My husband and I have been married for 11 years and have 2 young boys. We began our relationship with lots of partying with drinking and drugs. The drugs fell to the wayside once we started our family and the drinking at bars and with friends did as well. However, in the past 5 years, we had both started to finish a bottle of vodka together in one night at least once a week. We would cut down and then end up in the same place. He started getting violent and verbally abusive. I was just sloppy. I finally had enough and went to AA and was sober for three months. My attitude towards drinking completely changed and I felt and still feel, that I can drink moderately and enjoy drinking socially and having a few glasses of wine at home in the evenings. My husband continued to drink excessively and become more angry and violent. I have many ultimatums and he finally hit bottom when I asked for a divorce. Instead, we separated and he promised to get in a program and show me he would fight for his family back. Well, he has been sober for 5 months and is finally back home.
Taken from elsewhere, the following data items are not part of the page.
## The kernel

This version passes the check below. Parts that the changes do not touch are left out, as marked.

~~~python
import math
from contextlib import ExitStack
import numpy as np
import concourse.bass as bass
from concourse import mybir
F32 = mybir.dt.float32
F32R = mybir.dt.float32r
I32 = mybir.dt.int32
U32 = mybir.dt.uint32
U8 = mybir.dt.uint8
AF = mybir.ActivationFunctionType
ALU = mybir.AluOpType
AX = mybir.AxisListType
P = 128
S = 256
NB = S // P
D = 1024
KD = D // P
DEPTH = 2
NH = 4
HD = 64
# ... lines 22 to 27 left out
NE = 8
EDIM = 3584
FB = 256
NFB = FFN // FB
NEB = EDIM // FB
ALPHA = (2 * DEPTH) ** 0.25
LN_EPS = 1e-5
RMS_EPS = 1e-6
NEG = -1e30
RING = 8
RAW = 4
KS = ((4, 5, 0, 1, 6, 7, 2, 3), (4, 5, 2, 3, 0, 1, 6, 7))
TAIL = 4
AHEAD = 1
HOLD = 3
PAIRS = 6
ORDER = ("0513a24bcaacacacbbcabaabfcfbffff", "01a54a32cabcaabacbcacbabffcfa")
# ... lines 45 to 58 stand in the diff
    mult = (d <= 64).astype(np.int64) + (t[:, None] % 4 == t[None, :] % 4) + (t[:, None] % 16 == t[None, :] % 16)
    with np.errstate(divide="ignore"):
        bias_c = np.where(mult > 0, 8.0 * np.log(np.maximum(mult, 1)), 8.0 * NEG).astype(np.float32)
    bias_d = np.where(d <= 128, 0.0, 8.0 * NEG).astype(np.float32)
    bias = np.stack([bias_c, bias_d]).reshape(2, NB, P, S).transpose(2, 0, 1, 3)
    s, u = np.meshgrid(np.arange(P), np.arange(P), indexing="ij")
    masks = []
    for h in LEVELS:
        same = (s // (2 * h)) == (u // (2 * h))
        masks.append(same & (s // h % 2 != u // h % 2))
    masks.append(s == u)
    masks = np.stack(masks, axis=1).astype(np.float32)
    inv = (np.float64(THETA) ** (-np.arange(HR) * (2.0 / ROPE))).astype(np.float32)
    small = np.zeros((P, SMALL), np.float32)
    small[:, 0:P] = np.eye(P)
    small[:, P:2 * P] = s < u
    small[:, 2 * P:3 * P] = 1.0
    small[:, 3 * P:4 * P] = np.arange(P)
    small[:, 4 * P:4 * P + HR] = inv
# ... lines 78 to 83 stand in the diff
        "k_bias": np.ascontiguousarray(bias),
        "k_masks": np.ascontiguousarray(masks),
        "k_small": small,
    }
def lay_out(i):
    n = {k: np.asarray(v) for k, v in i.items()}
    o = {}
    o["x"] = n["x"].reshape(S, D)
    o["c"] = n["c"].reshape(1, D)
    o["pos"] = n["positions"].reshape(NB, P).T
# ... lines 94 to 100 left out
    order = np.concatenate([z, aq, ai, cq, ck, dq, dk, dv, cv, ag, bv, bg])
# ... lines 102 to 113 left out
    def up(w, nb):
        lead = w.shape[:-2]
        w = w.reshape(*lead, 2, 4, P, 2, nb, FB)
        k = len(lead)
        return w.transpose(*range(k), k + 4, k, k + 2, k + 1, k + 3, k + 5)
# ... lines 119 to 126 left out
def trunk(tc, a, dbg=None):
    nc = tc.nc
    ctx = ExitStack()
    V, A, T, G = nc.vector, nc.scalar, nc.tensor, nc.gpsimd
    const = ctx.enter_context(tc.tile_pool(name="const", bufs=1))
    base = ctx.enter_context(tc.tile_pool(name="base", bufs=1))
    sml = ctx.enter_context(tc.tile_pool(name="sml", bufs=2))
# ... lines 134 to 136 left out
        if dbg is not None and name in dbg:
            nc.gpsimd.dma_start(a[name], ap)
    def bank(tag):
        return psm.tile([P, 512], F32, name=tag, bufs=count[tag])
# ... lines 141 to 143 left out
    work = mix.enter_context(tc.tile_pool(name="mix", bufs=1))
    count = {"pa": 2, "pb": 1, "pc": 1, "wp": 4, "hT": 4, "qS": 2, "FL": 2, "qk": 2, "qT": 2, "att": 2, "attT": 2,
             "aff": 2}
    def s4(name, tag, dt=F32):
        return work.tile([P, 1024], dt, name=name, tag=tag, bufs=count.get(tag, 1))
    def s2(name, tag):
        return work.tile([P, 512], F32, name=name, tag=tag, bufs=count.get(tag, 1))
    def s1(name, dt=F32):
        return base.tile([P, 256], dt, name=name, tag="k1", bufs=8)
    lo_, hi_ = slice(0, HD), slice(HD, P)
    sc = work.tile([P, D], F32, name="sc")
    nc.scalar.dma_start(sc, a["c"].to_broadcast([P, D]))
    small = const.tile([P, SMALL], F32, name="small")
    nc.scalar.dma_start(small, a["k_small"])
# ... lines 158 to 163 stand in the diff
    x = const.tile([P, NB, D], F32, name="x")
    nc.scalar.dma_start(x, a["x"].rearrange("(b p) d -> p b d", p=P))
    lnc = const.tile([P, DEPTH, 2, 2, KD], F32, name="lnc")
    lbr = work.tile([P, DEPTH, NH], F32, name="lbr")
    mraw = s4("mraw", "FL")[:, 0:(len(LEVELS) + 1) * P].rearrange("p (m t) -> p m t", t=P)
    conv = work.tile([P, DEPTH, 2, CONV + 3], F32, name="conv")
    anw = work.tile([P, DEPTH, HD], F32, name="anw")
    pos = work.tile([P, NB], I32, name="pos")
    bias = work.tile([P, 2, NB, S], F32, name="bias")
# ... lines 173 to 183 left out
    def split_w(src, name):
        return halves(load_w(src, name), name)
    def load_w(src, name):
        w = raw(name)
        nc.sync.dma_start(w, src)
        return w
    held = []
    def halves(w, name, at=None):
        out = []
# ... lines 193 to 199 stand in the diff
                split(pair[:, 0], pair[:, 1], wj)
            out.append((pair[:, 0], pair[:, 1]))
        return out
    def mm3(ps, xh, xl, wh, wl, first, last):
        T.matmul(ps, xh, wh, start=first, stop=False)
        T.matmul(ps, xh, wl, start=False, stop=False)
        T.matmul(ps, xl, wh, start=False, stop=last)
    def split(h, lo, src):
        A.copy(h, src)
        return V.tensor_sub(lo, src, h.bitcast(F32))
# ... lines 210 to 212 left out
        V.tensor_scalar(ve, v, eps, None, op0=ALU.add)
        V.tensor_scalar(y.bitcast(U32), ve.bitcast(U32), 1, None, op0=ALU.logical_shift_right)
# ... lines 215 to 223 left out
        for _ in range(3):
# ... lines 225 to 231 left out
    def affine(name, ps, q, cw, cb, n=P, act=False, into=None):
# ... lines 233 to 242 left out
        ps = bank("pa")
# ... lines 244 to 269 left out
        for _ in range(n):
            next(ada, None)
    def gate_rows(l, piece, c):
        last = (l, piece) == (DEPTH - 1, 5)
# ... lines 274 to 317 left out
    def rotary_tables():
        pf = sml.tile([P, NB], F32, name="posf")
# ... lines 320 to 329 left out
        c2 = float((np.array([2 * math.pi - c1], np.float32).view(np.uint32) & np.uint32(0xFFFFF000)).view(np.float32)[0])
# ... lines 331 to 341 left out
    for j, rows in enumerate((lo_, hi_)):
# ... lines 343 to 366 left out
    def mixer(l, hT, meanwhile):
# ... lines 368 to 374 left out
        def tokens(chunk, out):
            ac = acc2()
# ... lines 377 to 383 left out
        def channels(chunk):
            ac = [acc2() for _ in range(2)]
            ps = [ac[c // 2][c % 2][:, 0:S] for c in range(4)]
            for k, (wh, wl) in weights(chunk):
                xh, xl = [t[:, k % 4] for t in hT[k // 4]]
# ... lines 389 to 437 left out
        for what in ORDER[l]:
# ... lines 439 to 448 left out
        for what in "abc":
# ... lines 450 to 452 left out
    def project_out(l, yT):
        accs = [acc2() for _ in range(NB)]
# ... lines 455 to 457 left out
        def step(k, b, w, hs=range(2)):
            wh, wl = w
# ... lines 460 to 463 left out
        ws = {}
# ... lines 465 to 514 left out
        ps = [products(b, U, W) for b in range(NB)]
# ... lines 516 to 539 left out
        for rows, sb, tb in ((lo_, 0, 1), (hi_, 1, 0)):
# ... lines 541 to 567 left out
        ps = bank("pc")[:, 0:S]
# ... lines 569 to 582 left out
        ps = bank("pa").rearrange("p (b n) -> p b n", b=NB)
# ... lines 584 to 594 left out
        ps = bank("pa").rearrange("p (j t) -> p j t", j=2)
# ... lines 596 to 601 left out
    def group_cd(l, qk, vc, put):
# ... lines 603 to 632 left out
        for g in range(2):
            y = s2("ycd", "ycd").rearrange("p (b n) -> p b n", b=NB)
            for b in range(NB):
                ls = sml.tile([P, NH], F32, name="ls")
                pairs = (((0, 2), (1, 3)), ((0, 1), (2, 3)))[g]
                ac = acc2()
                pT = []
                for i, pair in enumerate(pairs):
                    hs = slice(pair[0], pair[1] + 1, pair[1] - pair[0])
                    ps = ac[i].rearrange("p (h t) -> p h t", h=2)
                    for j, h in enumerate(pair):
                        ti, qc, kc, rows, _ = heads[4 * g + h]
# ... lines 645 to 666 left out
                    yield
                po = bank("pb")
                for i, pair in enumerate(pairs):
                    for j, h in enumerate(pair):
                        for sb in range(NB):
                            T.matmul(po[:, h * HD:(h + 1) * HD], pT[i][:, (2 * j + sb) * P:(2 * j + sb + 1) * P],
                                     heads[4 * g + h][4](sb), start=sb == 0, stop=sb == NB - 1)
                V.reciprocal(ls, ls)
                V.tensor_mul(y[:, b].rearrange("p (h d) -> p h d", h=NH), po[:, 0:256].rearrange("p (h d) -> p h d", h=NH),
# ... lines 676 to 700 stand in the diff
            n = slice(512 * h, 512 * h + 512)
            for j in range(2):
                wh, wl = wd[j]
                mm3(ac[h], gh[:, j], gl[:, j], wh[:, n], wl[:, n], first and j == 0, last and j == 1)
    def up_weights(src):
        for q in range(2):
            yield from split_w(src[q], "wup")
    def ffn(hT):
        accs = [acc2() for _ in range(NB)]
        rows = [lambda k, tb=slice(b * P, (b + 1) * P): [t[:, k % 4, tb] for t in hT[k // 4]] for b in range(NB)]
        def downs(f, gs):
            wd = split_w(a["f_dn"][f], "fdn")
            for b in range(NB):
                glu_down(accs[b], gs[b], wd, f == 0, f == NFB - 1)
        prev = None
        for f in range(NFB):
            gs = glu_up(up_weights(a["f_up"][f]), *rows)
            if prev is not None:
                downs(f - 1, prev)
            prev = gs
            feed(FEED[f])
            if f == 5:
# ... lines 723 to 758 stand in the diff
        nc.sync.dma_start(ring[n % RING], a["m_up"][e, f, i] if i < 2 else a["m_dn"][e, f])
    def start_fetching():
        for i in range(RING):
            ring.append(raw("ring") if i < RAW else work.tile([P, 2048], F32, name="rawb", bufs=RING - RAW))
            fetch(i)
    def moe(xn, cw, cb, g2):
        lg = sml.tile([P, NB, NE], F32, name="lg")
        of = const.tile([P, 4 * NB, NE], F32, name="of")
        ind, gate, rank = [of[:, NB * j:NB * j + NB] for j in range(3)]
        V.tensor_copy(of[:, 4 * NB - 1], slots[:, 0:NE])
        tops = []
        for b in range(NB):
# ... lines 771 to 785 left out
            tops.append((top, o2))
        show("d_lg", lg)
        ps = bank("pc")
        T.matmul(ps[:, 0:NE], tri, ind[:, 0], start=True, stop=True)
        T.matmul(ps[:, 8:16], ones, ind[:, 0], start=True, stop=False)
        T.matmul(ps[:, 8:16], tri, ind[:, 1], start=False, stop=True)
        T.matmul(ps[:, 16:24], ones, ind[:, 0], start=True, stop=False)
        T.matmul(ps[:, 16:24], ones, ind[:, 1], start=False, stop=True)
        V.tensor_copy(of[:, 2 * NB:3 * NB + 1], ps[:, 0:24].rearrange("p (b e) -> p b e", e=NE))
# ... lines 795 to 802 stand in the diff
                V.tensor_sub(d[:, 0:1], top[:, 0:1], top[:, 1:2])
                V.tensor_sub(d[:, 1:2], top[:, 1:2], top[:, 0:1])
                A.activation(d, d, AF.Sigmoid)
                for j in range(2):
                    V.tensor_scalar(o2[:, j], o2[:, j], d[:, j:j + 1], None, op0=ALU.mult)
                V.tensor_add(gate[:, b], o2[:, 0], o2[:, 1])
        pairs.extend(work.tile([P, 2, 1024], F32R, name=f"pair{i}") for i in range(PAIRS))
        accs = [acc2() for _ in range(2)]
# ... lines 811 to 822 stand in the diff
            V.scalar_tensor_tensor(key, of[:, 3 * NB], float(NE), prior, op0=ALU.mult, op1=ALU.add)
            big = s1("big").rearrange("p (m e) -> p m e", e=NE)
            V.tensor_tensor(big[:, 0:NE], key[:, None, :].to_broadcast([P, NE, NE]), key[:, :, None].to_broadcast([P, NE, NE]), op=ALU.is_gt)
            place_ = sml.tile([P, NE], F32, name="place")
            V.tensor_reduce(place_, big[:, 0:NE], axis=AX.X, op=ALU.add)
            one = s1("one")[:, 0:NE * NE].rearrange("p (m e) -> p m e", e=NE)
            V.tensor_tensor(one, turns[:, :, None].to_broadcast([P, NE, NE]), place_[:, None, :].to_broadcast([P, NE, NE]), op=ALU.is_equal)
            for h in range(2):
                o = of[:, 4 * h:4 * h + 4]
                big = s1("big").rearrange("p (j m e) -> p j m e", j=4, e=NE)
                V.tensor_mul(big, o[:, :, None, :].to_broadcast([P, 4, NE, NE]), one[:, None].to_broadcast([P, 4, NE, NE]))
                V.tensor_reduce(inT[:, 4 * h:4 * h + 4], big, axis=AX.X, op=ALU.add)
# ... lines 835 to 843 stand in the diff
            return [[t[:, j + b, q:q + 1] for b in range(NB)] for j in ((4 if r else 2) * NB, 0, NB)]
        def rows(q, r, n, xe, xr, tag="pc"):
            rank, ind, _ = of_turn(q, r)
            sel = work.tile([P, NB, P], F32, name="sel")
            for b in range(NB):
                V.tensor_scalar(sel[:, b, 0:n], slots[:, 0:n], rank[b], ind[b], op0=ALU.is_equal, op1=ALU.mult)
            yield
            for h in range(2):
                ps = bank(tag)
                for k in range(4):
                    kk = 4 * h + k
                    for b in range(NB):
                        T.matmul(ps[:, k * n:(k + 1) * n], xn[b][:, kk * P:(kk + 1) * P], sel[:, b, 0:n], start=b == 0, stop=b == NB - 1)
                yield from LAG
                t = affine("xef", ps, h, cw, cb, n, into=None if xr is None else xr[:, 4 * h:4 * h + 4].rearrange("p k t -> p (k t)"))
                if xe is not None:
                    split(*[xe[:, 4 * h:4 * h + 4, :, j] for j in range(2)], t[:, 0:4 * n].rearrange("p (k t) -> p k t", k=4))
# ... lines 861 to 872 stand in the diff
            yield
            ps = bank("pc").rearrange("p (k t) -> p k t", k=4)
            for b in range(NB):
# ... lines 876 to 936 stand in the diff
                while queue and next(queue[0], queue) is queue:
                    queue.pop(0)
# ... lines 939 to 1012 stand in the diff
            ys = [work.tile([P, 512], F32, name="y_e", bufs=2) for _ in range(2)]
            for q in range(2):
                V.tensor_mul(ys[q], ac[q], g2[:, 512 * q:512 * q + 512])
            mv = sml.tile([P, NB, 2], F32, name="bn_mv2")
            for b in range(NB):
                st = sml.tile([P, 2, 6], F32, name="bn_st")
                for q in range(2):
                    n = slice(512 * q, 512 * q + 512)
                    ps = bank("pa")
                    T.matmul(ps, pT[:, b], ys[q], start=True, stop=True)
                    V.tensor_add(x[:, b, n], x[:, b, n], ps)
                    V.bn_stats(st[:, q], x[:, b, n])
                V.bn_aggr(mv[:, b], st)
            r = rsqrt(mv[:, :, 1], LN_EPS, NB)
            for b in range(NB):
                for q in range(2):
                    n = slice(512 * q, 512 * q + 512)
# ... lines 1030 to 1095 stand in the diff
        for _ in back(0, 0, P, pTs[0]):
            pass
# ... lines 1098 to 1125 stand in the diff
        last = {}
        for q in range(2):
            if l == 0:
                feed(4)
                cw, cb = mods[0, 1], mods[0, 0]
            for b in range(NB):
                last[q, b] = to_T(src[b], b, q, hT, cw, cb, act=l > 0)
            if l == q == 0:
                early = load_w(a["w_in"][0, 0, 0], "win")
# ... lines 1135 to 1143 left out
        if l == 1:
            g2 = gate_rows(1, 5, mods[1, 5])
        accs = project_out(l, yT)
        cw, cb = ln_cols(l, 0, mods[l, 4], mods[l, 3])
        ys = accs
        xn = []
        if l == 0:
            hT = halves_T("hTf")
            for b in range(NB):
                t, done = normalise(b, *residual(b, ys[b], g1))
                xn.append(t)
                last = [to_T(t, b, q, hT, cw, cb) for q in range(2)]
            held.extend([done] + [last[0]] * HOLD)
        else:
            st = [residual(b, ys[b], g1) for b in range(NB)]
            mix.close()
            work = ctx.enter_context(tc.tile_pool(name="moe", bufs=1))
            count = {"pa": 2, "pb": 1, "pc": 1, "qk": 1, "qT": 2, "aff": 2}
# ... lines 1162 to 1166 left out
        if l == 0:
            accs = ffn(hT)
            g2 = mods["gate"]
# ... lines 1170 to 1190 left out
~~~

I said I would not drink for 30 days to show my support but planned on drinking normally going forward. He relaxed once because he found a be of wine in our pantry, not hidden but also not in his face. He said he found “my stash” and went out and had 3 beers. I felt like that was a clear sign he is not strong in his recovery and he felt like I was hiding and not being honest. We worked through it and agreed I could drink normally but not in his face. I want to add that the program he is in is notAA and they believe that medication that can help you not drink is fine. So along with naltrexone he is also smoking weed and eating edible marijuana wjhich is leagL in our state. Last I feel that despite our agreement that I can drink moderately he looks down on me for not being sober with him. But he gets home after a hard day and smokes. Or at a party or wherever he’d normally drink. But he expects me not to drink. I hate smoking pot so that is not an option. My question is: can I drink or not? Why? I feel resentful that after all the years of abuse and sacrifice I’ve made, now here am am sacrificing again.